Removal instructions for WizLine

Metallica · October 10, 2014

What is WizLine?

The Malwarebytes research team has determined that WizLine is adware. These adware applications display advertisements not originating from the sites you are browsing.

How do I know if my computer is affected by WizLine?

You may see this toolbar in your list of Toolbars and Extensions:

and this toolbar in Internet Explorer:

How did WizLine get on my computer?

Adware applications use different methods for distributing themselves. This particular one was bundled with other software.

How do I remove WizLine?

Our program Malwarebytes Anti-Malware can detect and remove this potentially unwanted program.

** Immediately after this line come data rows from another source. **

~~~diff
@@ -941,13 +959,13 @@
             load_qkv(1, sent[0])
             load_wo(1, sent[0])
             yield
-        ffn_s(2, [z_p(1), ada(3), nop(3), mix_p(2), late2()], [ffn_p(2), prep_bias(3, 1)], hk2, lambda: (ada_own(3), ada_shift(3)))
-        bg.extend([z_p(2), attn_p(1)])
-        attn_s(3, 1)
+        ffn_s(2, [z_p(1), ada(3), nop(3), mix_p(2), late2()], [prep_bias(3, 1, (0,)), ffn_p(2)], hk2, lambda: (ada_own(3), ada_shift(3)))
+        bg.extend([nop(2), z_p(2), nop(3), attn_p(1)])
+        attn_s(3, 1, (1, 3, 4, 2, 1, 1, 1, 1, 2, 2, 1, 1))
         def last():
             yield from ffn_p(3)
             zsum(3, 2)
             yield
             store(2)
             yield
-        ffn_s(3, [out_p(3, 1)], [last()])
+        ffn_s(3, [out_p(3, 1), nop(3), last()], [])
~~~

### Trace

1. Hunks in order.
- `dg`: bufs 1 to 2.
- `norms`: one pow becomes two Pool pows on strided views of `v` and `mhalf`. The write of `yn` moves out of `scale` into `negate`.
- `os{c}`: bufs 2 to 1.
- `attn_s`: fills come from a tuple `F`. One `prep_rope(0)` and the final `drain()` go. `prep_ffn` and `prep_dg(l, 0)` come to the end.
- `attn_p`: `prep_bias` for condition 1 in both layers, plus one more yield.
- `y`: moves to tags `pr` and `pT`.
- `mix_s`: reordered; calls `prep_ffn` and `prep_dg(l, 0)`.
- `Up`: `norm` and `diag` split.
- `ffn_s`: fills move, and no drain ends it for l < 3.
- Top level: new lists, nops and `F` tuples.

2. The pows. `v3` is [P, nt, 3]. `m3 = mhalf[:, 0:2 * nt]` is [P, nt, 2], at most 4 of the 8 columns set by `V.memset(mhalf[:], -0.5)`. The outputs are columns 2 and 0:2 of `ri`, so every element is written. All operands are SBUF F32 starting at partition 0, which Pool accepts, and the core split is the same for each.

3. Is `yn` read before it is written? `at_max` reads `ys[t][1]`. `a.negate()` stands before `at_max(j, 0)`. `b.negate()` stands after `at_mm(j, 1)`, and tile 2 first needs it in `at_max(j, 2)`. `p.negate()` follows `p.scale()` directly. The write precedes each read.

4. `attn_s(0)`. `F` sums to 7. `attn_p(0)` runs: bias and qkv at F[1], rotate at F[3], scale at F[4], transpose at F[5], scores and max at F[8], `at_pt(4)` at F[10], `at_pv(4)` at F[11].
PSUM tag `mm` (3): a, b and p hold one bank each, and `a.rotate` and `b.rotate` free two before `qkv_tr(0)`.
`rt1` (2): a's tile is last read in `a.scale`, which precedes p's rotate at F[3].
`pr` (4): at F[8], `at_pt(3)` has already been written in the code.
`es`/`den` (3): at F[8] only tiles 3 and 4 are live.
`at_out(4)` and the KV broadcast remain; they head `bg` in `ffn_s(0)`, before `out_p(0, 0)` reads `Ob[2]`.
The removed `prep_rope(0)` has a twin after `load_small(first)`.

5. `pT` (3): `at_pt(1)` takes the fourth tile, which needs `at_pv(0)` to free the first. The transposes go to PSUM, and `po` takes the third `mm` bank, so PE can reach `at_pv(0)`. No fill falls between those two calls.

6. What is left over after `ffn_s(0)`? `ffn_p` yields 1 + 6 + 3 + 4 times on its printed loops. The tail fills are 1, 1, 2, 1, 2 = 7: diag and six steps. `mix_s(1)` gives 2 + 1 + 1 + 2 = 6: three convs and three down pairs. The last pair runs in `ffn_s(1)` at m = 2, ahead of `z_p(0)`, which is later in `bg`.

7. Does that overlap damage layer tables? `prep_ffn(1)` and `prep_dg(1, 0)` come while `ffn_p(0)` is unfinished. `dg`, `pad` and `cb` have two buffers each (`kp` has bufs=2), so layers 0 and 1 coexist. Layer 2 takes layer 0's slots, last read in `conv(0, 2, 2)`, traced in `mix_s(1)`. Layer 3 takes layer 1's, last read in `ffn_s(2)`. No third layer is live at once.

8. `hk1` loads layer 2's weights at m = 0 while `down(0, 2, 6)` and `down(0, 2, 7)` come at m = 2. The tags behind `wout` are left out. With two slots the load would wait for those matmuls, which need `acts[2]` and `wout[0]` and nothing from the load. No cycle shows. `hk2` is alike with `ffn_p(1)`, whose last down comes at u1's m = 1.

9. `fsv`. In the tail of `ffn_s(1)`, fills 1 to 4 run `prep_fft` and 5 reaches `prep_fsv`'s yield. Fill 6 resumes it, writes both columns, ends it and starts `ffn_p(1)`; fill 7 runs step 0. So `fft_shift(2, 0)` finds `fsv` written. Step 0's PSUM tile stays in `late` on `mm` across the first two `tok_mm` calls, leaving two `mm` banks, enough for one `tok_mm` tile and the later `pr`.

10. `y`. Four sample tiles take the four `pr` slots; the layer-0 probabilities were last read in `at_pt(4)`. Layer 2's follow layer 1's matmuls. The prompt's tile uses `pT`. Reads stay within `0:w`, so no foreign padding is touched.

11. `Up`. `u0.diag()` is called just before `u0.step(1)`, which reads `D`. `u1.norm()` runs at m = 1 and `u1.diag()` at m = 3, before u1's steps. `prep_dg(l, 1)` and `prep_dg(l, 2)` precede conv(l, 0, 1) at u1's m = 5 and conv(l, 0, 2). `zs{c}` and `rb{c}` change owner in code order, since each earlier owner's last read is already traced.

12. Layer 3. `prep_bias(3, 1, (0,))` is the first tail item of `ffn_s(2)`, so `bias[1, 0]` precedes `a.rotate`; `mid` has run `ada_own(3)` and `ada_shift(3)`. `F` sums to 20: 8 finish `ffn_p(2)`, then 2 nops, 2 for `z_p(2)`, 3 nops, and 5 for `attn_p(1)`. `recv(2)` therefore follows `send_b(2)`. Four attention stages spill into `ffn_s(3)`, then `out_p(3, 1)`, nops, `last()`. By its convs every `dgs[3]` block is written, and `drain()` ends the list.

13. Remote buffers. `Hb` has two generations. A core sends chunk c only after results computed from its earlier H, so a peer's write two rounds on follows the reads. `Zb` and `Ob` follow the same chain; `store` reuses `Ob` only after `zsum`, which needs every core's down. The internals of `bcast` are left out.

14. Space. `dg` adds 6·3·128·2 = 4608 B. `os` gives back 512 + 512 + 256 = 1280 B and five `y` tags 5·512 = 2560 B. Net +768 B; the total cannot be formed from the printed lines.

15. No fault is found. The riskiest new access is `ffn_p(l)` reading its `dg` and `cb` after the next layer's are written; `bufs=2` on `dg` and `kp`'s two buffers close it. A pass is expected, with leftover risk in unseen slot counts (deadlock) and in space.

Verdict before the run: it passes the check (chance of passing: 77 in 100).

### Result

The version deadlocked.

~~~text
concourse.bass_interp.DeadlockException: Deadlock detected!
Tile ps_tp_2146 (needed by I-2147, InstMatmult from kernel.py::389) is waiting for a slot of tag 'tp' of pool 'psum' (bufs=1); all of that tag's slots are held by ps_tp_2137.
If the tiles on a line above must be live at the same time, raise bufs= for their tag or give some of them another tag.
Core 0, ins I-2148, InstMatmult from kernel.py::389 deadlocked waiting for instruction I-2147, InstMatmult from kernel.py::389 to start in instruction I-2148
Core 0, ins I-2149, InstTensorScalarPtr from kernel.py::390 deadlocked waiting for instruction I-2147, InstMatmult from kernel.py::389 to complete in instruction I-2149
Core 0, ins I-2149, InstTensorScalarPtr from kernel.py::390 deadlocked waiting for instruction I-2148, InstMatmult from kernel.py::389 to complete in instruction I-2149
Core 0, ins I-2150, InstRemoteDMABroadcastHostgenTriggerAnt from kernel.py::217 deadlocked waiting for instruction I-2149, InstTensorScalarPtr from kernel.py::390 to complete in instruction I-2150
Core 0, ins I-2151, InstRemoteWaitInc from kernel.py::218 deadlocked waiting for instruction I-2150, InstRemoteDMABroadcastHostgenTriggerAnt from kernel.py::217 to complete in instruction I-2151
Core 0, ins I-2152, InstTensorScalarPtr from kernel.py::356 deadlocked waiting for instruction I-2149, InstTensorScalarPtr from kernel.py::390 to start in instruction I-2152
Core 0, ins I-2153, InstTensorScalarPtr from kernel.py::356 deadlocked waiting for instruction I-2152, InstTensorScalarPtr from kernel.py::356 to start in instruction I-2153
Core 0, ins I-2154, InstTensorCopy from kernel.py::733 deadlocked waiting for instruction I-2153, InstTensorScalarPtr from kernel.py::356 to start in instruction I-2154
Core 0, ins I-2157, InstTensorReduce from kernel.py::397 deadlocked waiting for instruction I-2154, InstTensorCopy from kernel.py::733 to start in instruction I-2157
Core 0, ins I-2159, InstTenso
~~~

Please download Malwarebytes Anti-Malware to your desktop.
Double-click mbam-setup-version.exe and follow the prompts to install the program.
At the end, be sure a check-mark is placed next to the following:
- Enable free trial of Malwarebytes Anti-Malware Premium
- Launch Malwarebytes Anti-Malware
Then click Finish.
If an update is found, you will be prompted to download and install the latest version.
Once the program has loaded, select Scan now. Or select the Threat Scan from the Scan menu.
When the scan is complete , make sure that everything is set to "Quarantine", and click Apply Actions.
Reboot your computer if prompted.

Is there anything else I need to do to get rid of WizLine?

No, Malwarebytes' Anti-Malware removes WizLine completely.

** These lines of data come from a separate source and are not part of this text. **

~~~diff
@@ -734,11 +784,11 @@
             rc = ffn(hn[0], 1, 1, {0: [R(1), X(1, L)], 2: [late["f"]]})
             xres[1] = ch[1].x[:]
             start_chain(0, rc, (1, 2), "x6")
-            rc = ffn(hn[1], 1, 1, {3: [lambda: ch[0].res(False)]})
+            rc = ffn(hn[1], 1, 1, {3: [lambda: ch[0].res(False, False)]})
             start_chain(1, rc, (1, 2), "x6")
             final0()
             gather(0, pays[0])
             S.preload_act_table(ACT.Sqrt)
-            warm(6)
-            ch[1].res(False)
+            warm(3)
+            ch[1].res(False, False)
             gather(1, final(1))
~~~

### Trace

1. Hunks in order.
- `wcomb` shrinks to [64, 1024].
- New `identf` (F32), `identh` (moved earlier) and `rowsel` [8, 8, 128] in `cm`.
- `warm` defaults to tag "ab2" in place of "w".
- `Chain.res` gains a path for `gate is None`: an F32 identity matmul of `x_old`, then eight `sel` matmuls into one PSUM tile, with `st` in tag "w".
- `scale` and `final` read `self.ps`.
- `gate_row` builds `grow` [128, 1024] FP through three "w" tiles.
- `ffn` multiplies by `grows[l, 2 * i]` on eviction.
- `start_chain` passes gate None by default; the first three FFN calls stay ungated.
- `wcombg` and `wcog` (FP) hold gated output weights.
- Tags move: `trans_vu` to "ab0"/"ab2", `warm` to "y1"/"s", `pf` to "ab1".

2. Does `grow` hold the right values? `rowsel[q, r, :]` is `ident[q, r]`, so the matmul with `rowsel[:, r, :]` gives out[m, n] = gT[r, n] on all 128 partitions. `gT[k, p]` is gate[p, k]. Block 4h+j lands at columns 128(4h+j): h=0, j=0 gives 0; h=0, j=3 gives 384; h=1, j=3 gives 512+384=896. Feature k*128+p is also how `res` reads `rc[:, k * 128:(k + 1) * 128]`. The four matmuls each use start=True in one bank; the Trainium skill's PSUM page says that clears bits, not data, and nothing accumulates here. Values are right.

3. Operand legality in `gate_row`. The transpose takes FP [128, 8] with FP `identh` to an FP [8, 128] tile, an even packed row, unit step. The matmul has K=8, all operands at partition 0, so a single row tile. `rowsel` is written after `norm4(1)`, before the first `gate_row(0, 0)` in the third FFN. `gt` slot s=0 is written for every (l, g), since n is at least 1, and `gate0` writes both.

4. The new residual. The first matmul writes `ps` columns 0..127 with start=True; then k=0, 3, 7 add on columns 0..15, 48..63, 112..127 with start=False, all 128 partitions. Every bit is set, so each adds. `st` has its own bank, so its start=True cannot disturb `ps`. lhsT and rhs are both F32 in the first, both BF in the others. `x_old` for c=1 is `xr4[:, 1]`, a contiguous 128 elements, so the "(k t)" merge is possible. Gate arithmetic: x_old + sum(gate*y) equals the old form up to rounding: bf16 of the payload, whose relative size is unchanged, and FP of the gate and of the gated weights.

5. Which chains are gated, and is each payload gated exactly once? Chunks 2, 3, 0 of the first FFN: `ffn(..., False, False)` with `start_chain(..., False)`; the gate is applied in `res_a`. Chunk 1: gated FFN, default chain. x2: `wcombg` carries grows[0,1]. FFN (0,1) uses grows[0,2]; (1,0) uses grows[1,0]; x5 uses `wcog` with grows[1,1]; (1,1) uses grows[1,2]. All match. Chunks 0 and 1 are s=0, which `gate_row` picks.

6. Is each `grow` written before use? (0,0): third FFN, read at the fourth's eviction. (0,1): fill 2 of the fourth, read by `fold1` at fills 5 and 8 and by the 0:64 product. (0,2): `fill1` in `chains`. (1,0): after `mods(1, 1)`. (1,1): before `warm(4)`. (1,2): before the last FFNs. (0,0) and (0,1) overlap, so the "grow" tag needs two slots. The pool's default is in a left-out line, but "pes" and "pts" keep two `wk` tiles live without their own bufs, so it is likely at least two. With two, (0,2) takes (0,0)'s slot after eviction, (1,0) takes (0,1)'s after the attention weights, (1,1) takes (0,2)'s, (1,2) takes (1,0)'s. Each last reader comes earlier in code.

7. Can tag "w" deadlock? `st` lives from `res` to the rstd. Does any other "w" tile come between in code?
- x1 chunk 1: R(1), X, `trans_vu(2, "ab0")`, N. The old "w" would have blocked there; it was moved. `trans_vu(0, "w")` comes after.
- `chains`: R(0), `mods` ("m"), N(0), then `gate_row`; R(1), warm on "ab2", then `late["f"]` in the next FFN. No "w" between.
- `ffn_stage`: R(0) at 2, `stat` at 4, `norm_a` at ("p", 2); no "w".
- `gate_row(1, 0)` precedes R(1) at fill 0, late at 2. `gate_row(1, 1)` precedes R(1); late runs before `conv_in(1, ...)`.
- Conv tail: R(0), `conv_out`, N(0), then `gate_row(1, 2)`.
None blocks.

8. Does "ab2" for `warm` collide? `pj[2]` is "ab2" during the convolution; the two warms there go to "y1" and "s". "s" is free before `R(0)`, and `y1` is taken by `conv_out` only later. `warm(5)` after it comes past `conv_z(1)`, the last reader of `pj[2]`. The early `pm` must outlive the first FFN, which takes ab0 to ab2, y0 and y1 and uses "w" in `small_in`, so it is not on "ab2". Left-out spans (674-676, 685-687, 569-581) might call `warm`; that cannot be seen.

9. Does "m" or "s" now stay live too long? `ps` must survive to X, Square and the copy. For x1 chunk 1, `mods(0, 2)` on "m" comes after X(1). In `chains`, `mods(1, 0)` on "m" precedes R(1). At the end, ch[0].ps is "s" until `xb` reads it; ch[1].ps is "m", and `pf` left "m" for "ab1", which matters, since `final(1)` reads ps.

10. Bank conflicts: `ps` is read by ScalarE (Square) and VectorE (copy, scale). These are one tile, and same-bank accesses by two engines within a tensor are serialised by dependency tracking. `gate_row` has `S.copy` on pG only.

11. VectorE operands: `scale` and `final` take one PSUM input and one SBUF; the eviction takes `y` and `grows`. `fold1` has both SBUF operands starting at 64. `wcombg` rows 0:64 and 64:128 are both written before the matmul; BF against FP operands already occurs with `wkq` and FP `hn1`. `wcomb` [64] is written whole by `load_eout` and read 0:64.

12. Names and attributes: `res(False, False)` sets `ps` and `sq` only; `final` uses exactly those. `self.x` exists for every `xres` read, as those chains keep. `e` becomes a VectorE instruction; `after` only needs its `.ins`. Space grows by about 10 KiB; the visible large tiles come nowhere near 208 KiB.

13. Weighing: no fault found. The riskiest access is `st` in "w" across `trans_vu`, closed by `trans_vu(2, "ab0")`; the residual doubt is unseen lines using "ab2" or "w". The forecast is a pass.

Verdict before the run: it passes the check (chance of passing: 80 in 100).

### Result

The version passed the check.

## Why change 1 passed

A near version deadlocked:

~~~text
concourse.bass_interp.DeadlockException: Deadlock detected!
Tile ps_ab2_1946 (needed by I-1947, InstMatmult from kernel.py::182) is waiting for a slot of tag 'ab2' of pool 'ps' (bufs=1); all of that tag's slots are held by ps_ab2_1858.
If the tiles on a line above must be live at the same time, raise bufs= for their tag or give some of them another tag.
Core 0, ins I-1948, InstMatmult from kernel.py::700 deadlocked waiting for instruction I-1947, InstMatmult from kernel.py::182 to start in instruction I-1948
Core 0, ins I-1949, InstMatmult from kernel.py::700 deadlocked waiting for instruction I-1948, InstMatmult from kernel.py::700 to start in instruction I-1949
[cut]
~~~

How would the full version of Malwarebytes Anti-Malware help protect me?

We hope our application and this guide have helped you eradicate this hijacker.

As you can see below the full version of Malwarebytes Anti-Malware would have protected you against the WizLine adware. It would have warned you before the rogue could install itself, giving you a chance to stop it before it became too late.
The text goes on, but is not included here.